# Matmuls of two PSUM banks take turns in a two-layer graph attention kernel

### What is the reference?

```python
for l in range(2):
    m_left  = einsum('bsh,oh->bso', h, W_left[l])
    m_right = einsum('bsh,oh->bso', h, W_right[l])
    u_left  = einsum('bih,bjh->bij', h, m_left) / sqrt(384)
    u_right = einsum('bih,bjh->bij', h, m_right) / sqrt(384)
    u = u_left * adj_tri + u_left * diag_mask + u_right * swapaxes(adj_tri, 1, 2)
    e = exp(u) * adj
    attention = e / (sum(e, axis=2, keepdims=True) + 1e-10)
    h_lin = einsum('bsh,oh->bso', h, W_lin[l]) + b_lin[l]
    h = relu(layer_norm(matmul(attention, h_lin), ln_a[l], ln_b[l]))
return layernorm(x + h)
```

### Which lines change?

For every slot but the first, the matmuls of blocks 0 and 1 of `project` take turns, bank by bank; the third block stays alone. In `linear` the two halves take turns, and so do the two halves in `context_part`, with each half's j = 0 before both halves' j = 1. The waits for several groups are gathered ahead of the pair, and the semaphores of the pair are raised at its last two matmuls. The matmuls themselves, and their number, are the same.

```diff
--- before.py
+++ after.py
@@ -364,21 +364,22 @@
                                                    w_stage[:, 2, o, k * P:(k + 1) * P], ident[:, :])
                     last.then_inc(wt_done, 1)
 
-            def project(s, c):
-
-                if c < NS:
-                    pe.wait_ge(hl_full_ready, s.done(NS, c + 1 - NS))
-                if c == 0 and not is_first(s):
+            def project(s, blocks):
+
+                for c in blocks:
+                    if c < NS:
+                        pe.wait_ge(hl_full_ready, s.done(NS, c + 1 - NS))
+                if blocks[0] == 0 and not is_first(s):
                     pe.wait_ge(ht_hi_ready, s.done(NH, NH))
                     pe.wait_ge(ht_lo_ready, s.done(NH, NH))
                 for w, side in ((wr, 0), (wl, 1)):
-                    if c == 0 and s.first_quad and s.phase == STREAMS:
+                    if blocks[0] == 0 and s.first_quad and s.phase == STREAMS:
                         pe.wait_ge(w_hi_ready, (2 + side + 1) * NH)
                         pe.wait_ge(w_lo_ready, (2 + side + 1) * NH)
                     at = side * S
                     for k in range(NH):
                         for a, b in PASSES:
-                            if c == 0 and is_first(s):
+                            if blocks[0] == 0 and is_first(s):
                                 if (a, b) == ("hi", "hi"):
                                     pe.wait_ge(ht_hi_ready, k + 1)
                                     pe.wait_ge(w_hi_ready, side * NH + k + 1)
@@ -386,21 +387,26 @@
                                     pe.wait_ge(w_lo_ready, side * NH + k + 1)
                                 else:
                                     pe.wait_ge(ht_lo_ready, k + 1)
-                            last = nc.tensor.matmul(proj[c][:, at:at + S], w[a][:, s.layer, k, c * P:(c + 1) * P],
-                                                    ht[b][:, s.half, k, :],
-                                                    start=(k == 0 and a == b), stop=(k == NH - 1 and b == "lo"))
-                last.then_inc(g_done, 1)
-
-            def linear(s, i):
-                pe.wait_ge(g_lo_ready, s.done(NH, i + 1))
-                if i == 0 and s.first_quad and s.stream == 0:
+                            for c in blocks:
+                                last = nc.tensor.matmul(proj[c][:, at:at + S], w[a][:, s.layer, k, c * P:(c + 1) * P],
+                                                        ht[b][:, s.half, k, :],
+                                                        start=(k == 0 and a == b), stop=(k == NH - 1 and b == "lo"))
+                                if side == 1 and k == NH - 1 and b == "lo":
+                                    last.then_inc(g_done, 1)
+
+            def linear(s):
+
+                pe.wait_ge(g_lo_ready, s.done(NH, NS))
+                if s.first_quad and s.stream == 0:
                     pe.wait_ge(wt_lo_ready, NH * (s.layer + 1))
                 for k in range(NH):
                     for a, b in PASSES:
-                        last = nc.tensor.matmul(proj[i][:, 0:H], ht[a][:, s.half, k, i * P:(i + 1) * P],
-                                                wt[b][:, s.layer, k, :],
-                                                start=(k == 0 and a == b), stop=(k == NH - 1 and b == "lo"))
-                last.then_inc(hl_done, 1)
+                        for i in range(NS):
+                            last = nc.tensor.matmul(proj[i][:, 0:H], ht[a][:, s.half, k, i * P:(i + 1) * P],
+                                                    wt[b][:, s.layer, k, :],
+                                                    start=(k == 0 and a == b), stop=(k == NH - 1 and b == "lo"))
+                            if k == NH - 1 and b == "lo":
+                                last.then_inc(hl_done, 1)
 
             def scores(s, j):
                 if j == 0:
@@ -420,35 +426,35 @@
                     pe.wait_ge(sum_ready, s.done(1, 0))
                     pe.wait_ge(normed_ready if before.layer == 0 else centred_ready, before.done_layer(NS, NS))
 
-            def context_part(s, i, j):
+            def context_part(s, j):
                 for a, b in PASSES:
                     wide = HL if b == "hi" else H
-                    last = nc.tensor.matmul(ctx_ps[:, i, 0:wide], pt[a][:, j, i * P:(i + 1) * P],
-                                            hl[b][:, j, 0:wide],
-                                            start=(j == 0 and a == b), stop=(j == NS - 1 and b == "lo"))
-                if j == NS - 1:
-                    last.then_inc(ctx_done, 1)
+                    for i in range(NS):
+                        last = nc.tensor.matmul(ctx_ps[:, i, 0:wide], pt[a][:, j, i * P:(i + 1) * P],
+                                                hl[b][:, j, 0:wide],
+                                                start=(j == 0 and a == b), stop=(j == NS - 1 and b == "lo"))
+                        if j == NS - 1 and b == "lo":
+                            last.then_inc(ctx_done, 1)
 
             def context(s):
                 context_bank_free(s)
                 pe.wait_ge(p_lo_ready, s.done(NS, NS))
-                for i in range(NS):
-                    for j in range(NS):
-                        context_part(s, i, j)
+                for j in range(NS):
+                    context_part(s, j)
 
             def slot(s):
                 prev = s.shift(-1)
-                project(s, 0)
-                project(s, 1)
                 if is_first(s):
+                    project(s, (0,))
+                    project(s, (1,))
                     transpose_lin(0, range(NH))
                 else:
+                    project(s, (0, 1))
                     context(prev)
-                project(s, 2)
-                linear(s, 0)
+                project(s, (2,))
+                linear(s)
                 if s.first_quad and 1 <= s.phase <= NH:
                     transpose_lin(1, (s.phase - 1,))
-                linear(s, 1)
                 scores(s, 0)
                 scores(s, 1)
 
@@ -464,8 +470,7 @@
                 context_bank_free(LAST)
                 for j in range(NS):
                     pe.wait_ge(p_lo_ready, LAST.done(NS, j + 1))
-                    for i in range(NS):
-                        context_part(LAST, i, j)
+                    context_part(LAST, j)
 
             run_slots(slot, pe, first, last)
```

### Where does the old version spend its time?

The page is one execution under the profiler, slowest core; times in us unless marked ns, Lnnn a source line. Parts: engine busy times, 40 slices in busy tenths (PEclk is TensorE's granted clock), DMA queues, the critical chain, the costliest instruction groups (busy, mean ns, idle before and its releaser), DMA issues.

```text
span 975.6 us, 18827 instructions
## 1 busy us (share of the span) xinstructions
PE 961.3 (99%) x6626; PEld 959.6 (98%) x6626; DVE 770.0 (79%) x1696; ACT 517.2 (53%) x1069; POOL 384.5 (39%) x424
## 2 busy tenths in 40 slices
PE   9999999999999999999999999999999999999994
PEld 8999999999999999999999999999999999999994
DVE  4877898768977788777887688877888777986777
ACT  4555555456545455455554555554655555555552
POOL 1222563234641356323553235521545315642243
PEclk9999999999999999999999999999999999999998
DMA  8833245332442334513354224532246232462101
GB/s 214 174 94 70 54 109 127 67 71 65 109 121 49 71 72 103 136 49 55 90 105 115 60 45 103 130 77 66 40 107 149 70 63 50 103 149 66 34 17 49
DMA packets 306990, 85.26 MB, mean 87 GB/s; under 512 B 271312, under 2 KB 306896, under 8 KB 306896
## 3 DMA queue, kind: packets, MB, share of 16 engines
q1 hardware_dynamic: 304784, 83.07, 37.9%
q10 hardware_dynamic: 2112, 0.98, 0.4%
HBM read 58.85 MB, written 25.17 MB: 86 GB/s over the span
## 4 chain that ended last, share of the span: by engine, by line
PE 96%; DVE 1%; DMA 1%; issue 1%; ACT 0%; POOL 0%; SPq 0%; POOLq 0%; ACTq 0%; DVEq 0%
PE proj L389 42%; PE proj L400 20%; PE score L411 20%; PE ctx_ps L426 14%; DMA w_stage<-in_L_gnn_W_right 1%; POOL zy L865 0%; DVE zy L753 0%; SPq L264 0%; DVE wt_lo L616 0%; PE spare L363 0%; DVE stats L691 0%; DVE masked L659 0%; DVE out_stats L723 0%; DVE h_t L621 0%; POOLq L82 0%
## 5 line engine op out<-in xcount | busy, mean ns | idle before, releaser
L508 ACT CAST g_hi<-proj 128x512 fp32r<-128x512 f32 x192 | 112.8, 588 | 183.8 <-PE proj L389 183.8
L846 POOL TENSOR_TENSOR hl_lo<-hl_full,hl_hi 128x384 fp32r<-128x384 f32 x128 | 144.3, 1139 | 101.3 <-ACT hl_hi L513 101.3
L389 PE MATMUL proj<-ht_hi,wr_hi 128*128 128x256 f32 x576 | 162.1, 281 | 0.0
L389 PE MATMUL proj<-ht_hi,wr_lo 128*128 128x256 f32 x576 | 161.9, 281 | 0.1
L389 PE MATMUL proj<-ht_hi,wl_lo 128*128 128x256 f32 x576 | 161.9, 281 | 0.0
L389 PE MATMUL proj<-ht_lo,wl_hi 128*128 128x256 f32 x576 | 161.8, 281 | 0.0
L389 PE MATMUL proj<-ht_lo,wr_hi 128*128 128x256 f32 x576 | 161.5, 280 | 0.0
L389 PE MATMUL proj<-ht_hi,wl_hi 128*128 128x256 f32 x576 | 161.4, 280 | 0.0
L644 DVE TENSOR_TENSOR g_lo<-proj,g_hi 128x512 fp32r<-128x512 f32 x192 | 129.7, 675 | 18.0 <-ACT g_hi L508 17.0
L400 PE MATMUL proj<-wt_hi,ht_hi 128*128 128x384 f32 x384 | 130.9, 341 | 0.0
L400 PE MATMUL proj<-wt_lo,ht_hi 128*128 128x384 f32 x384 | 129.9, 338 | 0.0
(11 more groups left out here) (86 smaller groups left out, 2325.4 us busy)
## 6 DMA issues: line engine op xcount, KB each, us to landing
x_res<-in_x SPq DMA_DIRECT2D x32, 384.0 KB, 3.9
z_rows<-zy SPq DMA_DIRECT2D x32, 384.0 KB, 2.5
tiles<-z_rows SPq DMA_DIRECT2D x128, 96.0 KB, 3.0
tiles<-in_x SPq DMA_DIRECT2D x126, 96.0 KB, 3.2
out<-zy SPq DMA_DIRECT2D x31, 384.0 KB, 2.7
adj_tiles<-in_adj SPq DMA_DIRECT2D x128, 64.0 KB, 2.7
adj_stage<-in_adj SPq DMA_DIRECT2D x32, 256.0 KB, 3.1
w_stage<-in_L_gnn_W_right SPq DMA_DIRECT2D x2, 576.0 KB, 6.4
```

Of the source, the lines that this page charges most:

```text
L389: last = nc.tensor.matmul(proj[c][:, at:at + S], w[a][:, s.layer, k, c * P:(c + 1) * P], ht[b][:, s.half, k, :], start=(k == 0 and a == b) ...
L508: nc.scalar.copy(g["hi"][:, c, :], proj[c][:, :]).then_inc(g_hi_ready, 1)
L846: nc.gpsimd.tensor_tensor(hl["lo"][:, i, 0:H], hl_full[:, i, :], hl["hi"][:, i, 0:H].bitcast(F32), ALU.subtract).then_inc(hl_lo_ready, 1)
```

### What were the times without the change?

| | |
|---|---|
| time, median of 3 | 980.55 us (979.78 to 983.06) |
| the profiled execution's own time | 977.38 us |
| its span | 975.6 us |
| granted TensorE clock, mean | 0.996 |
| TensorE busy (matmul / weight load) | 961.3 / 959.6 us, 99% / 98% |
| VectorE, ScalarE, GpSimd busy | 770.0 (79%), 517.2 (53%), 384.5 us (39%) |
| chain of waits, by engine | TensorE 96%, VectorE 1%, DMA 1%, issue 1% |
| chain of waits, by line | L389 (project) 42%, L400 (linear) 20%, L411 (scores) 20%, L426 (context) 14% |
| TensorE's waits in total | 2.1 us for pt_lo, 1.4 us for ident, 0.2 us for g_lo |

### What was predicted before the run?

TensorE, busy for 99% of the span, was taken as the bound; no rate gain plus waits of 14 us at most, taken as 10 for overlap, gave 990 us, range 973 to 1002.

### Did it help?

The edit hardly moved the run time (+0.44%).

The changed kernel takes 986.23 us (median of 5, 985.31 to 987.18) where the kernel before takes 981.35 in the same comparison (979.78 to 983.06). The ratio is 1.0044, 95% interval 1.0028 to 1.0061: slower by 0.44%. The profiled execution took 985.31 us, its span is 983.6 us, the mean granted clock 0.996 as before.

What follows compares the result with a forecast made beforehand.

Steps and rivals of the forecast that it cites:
__________
-- WHAT IS EXPECTED --
Read the lines above. Gather those in which the string "forecast" is found.

-- REPLY TO THE TASK --
What follows compares the result with a forecast made beforehand.
Steps and rivals of the forecast that it cites:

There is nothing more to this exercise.